> Problem
Read through the lines below for the string "rstd" and copy each one that has it.

> Source material
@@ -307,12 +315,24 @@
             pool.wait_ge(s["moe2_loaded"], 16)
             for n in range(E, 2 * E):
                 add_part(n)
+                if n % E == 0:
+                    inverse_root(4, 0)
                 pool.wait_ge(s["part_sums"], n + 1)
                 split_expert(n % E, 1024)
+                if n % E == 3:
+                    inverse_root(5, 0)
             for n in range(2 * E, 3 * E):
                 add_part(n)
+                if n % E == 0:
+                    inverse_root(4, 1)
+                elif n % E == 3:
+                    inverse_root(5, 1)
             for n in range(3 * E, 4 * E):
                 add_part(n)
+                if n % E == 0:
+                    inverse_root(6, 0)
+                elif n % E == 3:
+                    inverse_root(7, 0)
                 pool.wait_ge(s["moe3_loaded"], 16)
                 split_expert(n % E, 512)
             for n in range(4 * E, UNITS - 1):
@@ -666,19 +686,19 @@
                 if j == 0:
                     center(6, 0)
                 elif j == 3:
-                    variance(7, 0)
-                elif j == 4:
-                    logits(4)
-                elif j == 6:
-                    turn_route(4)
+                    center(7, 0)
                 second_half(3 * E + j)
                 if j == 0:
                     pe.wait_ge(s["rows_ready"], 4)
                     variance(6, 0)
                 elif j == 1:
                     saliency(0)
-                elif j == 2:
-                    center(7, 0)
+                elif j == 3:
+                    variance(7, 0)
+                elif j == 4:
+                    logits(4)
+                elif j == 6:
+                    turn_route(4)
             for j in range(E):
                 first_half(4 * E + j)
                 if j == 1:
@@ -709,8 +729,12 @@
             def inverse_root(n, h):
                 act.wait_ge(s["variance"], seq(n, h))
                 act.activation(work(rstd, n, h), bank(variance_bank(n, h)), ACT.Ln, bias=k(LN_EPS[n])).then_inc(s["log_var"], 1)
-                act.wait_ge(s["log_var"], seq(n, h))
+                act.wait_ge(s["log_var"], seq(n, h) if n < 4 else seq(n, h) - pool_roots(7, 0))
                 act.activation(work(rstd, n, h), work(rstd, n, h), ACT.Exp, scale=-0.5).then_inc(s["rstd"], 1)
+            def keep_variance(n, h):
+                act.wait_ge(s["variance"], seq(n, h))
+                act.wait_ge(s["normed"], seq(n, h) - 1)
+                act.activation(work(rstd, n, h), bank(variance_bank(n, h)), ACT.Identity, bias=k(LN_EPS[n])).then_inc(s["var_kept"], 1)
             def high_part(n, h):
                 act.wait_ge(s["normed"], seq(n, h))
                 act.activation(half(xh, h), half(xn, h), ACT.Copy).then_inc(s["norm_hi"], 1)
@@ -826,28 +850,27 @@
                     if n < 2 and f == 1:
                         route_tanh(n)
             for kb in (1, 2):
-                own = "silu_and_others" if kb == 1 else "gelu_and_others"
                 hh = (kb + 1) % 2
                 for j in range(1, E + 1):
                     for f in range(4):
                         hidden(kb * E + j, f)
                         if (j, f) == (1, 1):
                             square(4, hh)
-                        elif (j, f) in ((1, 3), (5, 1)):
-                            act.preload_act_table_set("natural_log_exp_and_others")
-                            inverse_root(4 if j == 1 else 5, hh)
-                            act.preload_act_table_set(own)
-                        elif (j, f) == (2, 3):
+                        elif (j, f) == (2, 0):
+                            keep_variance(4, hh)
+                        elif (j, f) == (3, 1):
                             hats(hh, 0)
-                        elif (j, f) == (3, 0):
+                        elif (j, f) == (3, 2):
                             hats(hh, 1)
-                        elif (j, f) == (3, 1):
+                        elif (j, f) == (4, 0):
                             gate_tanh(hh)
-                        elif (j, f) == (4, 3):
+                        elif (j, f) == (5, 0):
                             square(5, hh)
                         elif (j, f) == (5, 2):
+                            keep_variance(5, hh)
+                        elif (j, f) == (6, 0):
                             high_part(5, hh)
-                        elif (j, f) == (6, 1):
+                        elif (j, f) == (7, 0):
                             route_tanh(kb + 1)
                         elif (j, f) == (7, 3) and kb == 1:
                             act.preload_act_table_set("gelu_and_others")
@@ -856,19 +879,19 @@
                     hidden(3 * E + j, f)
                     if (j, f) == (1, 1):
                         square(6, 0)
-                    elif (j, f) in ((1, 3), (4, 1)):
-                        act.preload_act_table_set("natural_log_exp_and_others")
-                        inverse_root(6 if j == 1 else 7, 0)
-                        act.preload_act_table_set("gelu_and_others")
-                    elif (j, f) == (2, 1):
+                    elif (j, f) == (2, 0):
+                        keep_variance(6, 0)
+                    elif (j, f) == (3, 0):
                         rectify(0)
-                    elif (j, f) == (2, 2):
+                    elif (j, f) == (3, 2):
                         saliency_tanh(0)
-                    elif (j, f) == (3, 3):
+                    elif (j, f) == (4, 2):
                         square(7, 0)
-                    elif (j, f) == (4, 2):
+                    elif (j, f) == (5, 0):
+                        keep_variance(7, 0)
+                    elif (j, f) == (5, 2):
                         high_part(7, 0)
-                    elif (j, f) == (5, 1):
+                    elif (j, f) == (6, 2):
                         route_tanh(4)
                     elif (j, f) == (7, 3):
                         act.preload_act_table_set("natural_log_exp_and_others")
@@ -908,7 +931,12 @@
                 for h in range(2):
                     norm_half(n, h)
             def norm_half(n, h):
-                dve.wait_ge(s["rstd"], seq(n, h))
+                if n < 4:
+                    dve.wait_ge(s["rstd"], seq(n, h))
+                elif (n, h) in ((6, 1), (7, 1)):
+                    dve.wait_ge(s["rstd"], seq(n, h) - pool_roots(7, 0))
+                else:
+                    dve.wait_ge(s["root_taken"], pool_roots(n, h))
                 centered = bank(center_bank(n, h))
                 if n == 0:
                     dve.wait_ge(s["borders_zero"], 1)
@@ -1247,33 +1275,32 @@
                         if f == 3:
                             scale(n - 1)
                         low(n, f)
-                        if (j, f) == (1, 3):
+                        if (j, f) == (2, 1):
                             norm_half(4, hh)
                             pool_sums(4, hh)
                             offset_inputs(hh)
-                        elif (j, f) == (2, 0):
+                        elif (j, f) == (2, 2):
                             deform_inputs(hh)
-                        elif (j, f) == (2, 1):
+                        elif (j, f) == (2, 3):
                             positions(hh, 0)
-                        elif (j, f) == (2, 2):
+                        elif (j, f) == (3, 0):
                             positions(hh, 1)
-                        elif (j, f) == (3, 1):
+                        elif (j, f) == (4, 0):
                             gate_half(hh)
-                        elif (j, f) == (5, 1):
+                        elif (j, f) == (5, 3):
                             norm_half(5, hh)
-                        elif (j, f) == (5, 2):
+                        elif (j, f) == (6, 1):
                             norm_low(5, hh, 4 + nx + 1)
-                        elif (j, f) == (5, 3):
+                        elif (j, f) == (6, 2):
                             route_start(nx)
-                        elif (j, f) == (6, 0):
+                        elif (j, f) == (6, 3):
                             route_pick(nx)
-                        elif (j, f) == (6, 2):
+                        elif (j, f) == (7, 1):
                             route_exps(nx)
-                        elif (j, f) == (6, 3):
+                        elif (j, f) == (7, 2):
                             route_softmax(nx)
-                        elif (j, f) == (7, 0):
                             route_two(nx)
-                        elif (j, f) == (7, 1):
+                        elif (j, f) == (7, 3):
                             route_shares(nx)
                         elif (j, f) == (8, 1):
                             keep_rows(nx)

> Answer section
                 act.activation(work(rstd, n, h), bank(variance_bank(n, h)), ACT.Ln, bias=k(LN_EPS[n])).then_inc(s["log_var"], 1)
                 act.activation(work(rstd, n, h), work(rstd, n, h), ACT.Exp, scale=-0.5).then_inc(s["rstd"], 1)
+                act.activation(work(rstd, n, h), bank(variance_bank(n, h)), ACT.Identity, bias=k(LN_EPS[n])).then_inc(s["var_kept"], 1)
-                dve.wait_ge(s["rstd"], seq(n, h))
+                    dve.wait_ge(s["rstd"], seq(n, h))
+                    dve.wait_ge(s["rstd"], seq(n, h) - pool_roots(7, 0))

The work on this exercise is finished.